Hong Kong, primaires en Argentine, affaire Epstein, décès du chanteur ivoirien DJ Arafat, l’actualité du 12 août en 4 photos

 

Manifestation prodémocratie à l’aéroport international de Hong Kong le 12 juillet 2019 – AFP / Manan VATSYAYANA

« Oeil pour oeil » : marée noire de manifestants à l’aéroport de Hong Kong

Les manifestants qui ont afflué lundi à l’aéroport de Hong Kong ont vite inondé le hall des arrivées de noir, la couleur du mouvement prodémocratie qui secoue l’ancienne colonie britannique rétrocédée en 1997 à la Chine.

Les voyageurs arrivant à l’aéroport ont été salués par des milliers de militants prodémocratie scandant « Combattez avec Hong Kong, combattez pour la liberté ! ».

La plupart des manifestants portaient des vêtements noirs, signes caractéristiques du mouvement, des casques de chantier ou des masques à gaz. Beaucoup ont ajouté un nouvel accessoire lundi: un bandeau ou un cache sur l’oeil pour rendre hommage à une femme qui a été grièvement blessée au visage dimanche soir lors d’une manifestation.

La femme, qui n’a pas été identifiée, aurait été heurtée par des projectiles lancés par la police, et aurait perdu la vue selon des rumeurs. Des images de son visage baigné de sang alors qu’elle gisait sur le sol sont rapidement devenues virales et figuraient sur des affiches appelant à manifester, avec le slogan « Oeil pour oeil ». « Les policiers de Hong Kong nous tuent », pouvait-on lire sur une banderole brandie par un manifestant. « Hong Kong n’est plus sûre », disait une autre.

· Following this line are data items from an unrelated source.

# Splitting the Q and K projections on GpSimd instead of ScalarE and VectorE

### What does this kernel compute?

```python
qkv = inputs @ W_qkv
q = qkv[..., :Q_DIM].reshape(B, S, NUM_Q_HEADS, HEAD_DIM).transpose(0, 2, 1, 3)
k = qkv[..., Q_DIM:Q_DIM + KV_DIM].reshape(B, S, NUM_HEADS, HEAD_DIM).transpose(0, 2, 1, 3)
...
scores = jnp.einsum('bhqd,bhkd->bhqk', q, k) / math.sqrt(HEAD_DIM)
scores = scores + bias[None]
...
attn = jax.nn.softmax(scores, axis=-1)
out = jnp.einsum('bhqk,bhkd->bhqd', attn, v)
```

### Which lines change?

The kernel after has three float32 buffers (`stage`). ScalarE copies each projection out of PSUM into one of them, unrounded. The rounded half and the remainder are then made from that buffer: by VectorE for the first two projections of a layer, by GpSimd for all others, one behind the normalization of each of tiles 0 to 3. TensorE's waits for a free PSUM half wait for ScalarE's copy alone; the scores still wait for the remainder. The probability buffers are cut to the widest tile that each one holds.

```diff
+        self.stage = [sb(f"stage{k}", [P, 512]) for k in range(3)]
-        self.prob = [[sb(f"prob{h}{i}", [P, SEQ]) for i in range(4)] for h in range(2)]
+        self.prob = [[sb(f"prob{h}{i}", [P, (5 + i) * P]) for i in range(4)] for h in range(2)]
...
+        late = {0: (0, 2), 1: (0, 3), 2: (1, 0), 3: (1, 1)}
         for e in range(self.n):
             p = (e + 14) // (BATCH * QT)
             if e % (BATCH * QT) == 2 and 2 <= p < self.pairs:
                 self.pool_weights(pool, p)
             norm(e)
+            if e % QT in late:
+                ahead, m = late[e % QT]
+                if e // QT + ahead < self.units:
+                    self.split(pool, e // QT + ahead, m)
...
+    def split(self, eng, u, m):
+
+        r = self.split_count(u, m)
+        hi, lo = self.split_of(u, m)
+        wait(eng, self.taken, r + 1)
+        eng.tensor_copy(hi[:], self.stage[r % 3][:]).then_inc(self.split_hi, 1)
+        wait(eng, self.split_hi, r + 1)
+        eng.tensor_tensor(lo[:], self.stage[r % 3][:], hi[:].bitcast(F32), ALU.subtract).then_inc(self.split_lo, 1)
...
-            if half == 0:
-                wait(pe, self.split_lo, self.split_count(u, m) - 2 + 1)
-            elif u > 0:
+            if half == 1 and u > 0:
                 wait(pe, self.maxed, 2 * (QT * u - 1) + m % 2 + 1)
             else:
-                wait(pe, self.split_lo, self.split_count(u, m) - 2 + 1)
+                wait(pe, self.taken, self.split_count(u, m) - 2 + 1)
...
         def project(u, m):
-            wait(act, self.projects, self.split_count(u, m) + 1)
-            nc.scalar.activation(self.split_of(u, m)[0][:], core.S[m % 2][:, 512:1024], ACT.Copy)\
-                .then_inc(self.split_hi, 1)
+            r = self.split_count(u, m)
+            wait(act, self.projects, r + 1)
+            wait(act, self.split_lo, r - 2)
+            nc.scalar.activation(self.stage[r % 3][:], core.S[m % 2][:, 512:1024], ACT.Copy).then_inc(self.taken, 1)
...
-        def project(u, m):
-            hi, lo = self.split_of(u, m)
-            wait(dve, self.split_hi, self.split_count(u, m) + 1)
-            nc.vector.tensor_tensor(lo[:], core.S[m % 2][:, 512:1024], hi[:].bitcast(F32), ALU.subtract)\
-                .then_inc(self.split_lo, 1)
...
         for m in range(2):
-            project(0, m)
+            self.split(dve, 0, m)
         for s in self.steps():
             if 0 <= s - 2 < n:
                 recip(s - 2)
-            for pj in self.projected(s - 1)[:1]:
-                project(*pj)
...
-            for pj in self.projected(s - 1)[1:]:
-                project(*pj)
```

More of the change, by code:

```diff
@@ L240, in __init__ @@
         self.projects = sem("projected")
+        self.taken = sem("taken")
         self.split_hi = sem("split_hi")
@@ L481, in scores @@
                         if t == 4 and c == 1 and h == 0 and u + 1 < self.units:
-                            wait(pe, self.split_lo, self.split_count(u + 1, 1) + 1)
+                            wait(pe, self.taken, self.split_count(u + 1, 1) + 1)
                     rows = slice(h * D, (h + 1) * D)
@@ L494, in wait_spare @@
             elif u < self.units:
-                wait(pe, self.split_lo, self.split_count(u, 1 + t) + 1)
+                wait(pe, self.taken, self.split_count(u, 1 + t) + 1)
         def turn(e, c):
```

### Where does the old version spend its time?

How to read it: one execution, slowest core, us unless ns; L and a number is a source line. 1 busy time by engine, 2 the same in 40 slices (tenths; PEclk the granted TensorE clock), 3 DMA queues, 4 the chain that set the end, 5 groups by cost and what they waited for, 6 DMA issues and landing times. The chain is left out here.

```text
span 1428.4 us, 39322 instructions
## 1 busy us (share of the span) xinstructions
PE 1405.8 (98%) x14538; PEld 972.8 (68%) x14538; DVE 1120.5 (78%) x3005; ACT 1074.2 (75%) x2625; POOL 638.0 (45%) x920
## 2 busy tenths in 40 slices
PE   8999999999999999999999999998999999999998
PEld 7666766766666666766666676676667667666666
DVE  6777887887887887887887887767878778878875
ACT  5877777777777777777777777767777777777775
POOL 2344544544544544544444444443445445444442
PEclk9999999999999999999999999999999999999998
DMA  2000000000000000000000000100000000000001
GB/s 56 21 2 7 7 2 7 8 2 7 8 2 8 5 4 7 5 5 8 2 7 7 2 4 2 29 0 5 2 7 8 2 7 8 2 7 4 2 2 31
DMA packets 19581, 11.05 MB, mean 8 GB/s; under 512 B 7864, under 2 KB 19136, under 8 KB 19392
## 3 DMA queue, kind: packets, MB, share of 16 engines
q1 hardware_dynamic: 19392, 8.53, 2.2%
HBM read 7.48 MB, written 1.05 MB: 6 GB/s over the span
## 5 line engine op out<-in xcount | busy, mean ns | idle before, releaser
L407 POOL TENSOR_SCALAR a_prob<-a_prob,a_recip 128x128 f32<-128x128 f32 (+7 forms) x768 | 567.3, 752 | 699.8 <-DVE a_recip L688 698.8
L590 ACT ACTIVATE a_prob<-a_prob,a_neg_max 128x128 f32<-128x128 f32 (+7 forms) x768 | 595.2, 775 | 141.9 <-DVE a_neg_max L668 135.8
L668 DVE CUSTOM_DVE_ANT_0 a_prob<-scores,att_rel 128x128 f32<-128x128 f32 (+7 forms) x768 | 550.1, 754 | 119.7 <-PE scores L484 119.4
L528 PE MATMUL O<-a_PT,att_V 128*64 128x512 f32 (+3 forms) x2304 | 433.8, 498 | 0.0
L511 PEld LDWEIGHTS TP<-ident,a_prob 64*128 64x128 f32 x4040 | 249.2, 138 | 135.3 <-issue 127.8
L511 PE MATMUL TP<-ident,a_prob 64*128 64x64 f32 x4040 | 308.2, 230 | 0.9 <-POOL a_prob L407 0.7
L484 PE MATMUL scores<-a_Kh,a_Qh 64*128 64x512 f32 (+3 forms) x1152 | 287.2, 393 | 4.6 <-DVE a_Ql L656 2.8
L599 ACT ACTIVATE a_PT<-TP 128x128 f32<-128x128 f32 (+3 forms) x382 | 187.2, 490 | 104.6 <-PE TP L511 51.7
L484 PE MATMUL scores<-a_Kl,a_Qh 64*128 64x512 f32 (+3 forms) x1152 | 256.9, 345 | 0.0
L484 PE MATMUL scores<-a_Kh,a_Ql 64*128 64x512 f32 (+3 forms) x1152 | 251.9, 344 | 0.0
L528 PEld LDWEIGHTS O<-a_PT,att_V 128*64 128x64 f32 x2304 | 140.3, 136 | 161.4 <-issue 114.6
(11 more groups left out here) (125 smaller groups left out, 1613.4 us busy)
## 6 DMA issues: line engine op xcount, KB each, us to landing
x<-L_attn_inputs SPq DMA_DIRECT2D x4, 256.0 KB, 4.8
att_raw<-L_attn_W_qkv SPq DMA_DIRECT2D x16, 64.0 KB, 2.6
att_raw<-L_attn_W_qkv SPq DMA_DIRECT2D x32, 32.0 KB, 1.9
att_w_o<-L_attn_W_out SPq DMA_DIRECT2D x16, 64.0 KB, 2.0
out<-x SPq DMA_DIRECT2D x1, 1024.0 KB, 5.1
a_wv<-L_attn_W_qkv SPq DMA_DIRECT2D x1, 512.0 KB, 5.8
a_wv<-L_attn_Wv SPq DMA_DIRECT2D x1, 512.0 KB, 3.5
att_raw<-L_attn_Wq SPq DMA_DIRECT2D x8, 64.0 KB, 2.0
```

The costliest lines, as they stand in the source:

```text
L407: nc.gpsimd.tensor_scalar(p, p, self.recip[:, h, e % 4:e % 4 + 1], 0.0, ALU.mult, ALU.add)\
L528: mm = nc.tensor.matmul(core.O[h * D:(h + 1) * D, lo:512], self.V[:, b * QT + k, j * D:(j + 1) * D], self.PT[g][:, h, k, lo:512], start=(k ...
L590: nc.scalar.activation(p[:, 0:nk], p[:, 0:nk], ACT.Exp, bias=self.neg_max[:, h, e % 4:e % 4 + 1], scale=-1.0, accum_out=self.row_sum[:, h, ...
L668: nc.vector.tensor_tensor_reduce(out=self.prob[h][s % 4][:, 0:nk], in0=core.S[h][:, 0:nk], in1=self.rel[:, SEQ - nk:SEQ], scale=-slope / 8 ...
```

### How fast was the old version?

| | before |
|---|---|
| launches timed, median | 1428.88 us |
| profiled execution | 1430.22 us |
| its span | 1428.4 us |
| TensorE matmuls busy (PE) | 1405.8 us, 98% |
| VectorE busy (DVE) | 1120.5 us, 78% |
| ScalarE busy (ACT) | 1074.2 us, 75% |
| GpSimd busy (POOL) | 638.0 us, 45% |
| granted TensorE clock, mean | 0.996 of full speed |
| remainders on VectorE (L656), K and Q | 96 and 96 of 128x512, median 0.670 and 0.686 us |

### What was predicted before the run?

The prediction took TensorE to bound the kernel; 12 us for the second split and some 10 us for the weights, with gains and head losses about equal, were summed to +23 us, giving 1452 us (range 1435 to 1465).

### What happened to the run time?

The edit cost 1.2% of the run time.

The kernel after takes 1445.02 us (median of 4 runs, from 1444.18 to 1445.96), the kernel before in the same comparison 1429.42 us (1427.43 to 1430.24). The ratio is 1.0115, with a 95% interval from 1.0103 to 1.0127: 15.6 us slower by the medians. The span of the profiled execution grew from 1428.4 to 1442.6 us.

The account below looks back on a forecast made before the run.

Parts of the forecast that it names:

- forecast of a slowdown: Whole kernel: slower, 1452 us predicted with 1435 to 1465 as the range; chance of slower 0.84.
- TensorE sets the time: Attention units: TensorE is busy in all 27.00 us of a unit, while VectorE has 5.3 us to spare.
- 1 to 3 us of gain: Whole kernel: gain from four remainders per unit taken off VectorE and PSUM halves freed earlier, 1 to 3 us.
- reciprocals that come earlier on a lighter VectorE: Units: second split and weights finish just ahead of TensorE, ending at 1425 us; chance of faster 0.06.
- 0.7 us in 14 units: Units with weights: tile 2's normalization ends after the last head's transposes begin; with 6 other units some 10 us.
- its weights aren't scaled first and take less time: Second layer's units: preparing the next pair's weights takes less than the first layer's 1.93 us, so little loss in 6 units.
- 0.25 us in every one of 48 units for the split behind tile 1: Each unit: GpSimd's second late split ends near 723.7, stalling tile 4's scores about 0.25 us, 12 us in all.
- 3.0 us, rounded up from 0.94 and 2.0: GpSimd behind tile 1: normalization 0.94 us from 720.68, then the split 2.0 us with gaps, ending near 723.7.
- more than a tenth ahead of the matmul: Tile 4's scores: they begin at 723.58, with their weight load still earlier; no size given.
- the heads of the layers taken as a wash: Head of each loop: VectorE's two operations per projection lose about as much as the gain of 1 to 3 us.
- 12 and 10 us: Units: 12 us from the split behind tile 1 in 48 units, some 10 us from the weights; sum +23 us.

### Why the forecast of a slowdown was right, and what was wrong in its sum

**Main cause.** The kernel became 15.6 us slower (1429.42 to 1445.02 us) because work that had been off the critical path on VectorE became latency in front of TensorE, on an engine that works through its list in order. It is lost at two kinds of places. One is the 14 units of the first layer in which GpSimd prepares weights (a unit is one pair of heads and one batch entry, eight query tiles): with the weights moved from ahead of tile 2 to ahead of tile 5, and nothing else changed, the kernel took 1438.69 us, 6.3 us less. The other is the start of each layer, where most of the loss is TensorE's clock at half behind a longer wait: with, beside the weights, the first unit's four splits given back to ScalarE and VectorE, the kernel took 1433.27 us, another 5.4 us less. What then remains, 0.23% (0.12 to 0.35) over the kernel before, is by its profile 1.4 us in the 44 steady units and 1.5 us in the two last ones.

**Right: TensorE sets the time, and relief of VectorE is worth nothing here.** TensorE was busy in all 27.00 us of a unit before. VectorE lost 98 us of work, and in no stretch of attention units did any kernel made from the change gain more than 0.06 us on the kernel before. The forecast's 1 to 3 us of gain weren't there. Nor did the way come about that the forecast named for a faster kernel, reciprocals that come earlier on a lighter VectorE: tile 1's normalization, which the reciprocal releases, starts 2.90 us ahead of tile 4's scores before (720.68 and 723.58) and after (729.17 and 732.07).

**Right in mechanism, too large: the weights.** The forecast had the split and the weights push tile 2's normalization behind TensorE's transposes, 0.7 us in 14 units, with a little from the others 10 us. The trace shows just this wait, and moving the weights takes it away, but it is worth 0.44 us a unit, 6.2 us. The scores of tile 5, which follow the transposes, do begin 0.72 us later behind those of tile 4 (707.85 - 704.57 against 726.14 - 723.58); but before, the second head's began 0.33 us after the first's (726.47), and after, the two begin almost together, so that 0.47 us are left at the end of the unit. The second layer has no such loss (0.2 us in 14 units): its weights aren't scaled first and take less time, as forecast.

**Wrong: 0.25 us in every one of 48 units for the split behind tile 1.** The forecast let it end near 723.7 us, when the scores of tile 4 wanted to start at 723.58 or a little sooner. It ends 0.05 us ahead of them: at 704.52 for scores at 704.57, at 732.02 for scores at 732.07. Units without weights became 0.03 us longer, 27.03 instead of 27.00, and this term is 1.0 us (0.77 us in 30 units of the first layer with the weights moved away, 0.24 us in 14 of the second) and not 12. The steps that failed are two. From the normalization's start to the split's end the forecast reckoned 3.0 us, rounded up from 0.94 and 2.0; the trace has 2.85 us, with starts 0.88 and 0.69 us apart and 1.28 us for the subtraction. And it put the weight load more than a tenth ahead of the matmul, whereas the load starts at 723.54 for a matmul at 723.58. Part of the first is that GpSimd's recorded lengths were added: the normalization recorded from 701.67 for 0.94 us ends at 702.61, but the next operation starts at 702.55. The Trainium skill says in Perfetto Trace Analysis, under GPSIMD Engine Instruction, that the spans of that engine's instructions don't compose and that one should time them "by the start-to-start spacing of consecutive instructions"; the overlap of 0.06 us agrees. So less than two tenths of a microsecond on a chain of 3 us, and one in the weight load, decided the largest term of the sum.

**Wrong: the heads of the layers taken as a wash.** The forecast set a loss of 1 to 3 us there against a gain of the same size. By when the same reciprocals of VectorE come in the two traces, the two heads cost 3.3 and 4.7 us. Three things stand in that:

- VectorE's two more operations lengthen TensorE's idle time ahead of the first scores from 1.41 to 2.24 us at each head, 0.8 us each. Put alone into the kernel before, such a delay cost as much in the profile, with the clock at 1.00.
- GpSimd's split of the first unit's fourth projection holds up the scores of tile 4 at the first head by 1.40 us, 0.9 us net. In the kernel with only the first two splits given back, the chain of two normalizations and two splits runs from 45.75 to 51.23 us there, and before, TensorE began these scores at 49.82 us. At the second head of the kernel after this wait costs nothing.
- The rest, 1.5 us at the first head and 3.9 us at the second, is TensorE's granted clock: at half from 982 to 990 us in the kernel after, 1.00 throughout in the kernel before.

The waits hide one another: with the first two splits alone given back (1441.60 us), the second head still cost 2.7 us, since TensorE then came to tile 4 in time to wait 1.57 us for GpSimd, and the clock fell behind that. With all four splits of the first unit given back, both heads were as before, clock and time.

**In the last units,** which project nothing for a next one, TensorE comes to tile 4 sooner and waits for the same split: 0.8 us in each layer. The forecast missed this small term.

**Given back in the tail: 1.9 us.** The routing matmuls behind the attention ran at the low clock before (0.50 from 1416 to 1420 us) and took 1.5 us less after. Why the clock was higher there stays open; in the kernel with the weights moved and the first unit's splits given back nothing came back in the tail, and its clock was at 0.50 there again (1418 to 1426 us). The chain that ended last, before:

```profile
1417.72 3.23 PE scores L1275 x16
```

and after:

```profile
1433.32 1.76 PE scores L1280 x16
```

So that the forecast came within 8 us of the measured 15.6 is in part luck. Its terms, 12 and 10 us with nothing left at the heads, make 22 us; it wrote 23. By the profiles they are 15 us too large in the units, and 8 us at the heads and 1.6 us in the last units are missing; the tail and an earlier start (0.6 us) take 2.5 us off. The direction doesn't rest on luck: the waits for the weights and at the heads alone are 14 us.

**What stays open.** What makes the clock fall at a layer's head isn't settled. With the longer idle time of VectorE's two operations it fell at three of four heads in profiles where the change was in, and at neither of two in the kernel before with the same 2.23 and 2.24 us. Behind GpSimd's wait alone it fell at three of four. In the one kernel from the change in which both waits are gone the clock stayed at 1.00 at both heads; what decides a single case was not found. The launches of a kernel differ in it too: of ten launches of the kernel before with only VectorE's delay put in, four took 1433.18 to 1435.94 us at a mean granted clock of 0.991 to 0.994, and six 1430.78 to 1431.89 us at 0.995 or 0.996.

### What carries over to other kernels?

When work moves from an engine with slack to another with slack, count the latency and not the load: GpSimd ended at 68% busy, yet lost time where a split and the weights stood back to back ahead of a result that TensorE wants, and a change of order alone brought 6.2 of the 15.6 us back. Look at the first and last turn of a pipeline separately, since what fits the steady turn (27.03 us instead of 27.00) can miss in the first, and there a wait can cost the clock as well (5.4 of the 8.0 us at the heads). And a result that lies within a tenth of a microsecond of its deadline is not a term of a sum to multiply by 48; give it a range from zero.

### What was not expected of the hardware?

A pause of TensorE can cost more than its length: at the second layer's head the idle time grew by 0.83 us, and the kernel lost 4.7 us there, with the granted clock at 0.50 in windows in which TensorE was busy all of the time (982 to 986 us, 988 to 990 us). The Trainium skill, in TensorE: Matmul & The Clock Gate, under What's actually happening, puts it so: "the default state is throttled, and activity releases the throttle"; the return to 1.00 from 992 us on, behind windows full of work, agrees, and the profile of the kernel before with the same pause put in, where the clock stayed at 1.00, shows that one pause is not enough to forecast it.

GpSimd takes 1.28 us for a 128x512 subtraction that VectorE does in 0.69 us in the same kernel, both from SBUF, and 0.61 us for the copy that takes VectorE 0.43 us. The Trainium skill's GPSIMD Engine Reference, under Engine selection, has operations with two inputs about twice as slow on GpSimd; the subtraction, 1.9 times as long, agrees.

Sur les murs, colonnes et barrières de l’aéroport, les manifestants ont écrit en rouge « Oeil pour oeil » en anglais et en chinois. « Les policiers de Hong Kong sont devenus fous et leur violence outrepasse les lignes directrices qui leur sont fixées », a déclaré un manifestant de 22 ans qui n’a donné que son nom de famille: Law. « Les habitants de Hong Kong doivent se soulever et ne pas avoir peur », a-t-il ajouté.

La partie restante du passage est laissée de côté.